[Supplied material]

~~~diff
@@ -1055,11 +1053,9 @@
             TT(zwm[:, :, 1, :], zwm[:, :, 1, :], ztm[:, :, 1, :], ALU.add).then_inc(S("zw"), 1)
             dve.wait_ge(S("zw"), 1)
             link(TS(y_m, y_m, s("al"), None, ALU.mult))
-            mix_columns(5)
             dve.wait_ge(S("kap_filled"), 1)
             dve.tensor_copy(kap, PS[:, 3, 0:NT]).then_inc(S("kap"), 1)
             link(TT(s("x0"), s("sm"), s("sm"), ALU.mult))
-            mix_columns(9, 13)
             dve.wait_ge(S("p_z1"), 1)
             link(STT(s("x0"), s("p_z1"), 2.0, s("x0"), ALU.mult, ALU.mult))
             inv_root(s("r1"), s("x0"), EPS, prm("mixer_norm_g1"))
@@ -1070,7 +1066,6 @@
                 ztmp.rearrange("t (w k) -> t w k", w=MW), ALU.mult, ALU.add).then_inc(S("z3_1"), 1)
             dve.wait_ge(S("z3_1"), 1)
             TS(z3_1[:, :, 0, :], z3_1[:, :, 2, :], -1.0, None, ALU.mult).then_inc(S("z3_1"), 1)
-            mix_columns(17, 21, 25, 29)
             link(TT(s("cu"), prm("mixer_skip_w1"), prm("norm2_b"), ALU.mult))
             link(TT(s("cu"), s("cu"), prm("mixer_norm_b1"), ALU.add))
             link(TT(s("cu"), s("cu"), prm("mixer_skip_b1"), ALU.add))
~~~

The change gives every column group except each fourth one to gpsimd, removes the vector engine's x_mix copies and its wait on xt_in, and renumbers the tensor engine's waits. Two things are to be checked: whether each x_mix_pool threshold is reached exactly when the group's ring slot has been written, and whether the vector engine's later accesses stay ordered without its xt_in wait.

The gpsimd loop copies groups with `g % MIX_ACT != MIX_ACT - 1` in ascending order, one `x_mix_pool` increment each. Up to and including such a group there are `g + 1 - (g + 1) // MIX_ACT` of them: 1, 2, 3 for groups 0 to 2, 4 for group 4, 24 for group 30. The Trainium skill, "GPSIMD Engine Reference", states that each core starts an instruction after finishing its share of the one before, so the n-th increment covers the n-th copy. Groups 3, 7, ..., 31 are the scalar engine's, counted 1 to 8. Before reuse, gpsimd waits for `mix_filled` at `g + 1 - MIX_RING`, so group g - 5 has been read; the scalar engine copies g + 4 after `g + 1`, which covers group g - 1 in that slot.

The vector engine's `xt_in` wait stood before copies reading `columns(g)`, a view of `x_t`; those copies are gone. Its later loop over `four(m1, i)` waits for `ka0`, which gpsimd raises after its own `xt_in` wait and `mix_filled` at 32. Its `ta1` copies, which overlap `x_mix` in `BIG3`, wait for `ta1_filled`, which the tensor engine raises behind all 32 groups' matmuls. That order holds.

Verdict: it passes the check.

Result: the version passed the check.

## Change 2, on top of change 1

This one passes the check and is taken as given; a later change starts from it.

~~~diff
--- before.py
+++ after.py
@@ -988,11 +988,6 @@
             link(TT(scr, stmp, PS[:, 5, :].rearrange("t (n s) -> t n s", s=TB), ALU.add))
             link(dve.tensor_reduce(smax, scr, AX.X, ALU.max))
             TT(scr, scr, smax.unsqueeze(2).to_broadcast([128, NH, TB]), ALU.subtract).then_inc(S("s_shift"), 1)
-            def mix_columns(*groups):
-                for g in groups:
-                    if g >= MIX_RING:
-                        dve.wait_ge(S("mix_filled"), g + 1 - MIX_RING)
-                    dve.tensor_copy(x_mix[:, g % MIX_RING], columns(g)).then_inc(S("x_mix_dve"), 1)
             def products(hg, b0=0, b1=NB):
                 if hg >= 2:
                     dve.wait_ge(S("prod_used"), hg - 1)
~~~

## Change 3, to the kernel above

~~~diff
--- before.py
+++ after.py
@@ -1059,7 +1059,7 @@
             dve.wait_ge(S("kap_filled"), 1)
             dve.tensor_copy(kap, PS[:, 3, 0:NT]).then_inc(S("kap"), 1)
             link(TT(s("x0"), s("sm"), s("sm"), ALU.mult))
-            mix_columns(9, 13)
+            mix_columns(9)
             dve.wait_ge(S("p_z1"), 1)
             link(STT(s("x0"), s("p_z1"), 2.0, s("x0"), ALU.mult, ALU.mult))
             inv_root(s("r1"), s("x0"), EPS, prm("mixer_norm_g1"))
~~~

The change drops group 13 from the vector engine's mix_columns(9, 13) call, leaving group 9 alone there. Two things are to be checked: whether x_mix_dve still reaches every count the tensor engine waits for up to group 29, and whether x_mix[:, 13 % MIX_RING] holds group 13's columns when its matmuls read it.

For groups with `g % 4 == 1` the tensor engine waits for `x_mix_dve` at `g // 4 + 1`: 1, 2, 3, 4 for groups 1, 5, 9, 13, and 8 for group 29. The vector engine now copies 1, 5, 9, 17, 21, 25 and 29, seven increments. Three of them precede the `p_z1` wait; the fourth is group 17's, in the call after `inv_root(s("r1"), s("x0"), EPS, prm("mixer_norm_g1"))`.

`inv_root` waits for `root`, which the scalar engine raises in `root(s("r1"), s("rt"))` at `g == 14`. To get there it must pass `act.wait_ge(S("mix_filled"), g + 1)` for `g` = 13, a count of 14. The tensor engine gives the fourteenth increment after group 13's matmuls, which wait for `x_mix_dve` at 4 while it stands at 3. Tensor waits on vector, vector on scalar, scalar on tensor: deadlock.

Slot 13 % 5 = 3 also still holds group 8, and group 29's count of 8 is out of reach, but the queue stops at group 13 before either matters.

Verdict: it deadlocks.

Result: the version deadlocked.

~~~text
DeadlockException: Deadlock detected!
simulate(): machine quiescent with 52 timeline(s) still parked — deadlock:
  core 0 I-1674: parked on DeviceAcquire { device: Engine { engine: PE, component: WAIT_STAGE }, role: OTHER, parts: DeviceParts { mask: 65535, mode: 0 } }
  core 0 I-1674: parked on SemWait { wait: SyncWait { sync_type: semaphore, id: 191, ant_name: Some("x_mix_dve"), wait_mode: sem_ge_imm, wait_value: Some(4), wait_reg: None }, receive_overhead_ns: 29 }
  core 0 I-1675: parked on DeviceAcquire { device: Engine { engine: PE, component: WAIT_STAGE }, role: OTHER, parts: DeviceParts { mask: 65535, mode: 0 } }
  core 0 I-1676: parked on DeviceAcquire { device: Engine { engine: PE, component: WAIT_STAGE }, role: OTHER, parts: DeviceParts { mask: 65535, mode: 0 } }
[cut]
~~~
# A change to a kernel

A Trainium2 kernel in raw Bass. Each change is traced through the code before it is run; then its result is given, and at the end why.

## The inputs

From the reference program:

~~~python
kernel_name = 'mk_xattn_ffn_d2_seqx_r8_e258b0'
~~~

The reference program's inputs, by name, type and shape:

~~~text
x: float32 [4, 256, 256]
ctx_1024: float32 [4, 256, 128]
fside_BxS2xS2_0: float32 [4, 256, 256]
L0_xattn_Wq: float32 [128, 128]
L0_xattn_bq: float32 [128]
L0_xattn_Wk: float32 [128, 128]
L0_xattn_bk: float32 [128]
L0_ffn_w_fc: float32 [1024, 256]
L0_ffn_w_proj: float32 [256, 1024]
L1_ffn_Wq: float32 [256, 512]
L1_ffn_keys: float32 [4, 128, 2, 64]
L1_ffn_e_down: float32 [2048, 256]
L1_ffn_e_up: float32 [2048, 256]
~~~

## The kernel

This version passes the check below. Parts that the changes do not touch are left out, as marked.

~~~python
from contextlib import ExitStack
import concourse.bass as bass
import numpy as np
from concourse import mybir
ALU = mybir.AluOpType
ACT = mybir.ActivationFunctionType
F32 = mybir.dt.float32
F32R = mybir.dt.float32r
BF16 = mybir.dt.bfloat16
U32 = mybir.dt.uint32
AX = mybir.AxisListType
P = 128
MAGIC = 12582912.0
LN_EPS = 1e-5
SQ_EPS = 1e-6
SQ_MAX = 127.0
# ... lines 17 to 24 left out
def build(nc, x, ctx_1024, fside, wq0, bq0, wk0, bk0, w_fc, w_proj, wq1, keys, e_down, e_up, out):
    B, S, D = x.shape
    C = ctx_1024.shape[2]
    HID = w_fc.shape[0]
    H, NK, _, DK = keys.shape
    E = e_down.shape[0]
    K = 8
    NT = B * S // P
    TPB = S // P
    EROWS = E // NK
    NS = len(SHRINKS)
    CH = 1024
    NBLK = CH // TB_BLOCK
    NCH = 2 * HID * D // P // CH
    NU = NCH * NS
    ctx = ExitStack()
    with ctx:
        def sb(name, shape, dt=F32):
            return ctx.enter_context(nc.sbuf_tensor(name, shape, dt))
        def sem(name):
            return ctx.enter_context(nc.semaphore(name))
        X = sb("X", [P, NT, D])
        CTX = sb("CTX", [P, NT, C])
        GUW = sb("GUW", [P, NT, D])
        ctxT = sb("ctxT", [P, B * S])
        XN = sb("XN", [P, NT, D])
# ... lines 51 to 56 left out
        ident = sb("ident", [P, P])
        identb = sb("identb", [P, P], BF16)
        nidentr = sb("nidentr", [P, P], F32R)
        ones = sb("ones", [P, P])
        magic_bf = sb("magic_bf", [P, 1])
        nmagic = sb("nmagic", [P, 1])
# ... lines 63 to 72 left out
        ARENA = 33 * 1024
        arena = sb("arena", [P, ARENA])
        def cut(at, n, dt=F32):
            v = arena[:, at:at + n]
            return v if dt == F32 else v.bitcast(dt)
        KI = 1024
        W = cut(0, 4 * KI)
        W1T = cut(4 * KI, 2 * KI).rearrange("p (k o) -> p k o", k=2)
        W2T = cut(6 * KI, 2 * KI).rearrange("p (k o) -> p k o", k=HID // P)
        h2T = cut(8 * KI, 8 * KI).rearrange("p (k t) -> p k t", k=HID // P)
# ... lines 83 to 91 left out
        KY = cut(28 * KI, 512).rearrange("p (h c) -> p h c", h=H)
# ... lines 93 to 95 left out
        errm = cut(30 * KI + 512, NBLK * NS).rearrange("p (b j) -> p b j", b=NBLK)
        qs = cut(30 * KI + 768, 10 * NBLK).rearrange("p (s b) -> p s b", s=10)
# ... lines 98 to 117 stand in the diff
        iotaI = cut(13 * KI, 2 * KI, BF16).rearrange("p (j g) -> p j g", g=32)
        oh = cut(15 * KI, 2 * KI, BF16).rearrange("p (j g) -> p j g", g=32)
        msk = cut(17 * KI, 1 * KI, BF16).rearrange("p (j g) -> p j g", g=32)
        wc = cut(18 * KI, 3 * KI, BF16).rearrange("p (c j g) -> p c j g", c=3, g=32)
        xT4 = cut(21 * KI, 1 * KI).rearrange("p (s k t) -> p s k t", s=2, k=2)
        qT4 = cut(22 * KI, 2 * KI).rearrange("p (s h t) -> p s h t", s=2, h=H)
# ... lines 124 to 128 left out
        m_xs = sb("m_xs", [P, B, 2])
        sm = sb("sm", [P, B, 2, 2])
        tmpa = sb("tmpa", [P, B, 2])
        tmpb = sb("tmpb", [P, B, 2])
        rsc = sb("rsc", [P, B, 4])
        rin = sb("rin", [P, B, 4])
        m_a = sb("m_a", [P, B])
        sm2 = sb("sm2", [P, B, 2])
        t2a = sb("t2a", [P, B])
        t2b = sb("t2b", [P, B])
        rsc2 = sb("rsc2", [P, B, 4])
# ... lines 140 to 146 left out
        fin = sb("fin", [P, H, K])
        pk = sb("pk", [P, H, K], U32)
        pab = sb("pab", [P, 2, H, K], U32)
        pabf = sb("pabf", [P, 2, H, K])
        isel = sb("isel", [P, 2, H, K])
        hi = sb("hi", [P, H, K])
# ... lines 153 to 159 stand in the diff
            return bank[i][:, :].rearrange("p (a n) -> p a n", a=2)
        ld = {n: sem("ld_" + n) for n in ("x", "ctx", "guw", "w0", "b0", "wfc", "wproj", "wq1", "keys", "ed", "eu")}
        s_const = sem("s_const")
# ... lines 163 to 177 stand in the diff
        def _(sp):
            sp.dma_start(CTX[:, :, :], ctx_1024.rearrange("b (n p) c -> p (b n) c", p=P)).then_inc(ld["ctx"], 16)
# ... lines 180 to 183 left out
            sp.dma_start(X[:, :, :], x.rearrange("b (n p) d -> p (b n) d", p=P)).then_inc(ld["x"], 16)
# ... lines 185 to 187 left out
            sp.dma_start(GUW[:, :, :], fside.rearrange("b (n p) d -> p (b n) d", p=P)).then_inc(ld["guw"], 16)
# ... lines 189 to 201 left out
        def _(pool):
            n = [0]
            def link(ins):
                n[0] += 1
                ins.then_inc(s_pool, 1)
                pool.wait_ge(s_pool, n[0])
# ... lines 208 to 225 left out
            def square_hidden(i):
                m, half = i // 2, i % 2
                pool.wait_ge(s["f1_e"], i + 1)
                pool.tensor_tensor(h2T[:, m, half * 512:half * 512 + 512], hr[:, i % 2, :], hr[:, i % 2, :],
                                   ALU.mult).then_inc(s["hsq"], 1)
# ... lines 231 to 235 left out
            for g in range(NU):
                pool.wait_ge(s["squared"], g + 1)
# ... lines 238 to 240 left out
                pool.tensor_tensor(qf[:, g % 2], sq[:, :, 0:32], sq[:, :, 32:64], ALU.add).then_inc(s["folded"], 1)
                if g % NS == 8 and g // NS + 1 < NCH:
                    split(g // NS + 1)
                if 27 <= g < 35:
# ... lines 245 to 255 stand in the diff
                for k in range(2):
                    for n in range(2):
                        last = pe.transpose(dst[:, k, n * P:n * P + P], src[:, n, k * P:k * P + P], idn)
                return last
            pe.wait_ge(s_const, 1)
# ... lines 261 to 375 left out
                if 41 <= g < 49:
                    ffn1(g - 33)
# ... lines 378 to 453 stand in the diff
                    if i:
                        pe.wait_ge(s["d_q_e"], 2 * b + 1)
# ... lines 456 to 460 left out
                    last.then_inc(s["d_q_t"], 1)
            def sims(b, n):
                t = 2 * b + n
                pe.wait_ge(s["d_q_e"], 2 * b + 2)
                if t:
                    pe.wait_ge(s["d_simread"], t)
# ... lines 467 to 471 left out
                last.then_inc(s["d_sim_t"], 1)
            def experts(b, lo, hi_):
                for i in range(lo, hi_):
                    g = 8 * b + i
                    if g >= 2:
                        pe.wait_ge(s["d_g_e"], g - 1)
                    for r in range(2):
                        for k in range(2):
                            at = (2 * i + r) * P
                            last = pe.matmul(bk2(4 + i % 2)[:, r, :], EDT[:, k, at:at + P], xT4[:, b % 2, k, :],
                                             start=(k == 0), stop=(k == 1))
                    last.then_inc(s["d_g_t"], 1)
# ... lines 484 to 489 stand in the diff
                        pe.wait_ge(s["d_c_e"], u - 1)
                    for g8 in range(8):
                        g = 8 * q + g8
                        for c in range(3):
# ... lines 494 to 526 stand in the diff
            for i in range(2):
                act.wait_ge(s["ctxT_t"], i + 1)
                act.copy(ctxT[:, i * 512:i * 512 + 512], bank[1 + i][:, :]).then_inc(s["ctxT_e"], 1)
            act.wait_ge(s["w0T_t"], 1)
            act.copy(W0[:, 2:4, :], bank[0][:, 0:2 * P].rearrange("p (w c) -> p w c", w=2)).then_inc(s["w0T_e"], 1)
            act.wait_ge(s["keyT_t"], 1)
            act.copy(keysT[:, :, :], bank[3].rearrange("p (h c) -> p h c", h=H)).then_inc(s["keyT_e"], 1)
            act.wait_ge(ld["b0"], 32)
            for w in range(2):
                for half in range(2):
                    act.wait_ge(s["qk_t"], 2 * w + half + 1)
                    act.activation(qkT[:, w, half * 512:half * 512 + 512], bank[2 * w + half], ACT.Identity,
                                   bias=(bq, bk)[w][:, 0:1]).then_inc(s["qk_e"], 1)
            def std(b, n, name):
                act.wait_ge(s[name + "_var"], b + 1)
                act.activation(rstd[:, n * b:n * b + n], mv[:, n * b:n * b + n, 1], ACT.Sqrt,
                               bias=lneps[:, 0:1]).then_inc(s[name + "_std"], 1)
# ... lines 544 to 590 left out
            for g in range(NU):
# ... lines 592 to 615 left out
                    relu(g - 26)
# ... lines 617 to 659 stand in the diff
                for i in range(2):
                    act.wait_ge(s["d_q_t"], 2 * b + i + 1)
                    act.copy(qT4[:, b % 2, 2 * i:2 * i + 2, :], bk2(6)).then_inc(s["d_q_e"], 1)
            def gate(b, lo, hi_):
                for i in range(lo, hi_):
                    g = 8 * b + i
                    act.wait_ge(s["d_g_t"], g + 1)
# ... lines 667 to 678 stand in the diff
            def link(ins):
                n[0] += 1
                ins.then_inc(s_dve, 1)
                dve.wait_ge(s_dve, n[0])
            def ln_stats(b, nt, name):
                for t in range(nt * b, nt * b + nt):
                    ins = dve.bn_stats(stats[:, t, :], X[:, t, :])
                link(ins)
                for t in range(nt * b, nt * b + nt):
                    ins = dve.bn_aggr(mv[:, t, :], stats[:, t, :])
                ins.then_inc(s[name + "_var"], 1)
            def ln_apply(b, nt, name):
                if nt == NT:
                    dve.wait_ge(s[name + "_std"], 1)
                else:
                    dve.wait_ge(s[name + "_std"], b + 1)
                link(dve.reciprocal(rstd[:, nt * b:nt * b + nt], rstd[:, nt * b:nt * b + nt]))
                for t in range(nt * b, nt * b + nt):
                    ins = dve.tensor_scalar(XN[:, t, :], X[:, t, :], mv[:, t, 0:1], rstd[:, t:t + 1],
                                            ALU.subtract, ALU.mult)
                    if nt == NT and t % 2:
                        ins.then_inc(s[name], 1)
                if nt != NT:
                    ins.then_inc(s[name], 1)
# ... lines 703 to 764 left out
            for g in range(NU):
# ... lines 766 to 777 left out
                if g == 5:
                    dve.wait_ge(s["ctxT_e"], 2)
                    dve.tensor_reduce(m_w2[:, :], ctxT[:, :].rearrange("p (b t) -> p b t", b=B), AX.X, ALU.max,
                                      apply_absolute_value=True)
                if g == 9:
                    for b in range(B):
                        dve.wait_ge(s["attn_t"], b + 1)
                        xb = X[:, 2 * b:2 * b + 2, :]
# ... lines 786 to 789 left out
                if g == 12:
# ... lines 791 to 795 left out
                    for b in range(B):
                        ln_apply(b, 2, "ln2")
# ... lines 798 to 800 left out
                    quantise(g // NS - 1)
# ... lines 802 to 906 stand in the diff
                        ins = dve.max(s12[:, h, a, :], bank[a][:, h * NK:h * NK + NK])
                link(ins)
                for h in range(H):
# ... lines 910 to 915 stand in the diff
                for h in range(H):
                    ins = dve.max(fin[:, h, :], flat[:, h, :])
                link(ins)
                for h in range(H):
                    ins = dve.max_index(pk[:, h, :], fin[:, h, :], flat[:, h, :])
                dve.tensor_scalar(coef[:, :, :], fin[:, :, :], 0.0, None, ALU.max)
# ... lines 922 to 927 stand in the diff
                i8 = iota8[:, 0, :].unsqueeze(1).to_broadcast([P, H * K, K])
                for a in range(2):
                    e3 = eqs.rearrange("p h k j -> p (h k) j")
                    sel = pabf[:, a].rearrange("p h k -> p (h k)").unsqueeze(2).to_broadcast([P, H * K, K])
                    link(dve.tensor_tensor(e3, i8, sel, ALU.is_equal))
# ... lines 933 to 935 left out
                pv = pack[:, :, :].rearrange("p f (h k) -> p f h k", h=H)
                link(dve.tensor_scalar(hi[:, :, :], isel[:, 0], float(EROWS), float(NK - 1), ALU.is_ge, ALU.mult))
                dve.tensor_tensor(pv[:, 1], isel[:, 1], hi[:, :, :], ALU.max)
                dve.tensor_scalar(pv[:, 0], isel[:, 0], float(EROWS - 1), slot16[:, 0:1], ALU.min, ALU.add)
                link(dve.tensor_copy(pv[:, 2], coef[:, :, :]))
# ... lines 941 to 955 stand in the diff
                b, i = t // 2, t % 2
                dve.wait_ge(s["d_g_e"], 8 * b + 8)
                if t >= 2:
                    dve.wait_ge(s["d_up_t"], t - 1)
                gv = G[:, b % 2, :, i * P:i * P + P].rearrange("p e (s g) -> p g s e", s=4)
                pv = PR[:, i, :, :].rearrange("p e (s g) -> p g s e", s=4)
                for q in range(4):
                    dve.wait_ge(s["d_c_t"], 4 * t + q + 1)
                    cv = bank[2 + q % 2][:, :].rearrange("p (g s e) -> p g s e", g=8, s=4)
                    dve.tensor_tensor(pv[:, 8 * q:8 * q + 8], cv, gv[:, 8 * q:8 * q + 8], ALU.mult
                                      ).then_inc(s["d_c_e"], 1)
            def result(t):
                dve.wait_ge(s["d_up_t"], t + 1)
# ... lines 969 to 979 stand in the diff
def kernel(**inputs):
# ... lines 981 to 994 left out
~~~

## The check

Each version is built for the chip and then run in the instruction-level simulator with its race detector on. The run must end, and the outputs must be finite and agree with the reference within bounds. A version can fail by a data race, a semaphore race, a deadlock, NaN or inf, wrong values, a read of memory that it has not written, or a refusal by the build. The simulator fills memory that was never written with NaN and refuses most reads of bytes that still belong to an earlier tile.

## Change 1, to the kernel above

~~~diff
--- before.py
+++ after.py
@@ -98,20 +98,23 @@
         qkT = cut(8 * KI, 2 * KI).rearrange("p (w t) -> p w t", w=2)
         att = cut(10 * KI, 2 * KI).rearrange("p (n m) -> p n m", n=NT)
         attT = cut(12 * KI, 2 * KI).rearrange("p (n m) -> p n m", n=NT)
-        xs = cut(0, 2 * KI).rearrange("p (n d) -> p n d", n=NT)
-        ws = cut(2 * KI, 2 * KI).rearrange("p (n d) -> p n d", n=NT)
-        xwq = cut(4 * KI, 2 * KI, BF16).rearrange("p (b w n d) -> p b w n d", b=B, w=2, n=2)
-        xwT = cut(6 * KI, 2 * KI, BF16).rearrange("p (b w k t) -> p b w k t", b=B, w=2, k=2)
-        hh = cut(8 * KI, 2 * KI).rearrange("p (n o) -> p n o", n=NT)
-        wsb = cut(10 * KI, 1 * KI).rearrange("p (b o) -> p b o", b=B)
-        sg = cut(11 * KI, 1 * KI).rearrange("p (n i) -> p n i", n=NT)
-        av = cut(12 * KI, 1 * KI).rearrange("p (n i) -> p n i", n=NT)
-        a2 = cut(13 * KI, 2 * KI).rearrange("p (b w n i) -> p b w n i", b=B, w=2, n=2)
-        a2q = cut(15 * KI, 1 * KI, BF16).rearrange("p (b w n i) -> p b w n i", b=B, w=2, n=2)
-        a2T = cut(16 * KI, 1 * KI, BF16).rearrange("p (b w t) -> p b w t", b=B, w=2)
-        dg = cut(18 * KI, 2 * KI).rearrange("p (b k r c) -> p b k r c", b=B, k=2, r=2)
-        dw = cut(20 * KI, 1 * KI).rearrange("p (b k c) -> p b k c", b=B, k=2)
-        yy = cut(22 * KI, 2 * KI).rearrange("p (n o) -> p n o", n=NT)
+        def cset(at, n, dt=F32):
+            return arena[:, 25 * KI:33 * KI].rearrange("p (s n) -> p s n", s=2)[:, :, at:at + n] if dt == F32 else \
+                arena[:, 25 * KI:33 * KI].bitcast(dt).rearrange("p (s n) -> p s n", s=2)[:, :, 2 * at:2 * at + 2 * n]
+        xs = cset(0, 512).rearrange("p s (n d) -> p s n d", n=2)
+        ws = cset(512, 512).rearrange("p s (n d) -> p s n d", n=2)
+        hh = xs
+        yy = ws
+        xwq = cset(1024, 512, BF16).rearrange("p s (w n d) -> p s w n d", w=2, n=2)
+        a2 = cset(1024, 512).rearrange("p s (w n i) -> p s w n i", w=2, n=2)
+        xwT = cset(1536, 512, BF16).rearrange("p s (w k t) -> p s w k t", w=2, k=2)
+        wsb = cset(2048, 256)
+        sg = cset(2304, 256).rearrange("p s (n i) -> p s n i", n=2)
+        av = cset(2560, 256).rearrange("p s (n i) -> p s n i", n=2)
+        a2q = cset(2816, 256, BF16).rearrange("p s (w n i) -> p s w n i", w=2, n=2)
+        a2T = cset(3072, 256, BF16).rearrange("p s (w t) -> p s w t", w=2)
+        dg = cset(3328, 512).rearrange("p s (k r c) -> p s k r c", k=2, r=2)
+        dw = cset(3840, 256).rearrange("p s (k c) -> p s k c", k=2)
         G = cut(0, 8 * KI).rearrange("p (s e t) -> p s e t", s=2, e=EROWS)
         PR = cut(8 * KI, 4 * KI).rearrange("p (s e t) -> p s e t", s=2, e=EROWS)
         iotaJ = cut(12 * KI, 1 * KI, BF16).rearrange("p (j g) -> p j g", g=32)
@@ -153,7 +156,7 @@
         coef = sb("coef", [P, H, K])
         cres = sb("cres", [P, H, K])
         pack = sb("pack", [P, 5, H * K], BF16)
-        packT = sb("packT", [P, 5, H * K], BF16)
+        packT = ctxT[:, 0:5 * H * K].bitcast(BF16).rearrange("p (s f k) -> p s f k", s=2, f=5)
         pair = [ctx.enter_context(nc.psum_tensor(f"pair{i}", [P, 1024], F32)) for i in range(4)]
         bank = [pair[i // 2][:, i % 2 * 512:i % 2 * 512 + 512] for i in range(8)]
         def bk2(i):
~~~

[/Supplied material]

--- Work to complete ---
Wherever "subtract" appears in a line of the entries, copy that line.

--- Exercise result ---
             TT(scr, scr, smax.unsqueeze(2).to_broadcast([128, NH, TB]), ALU.subtract).then_inc(S("s_shift"), 1)
                                            ALU.subtract, ALU.mult)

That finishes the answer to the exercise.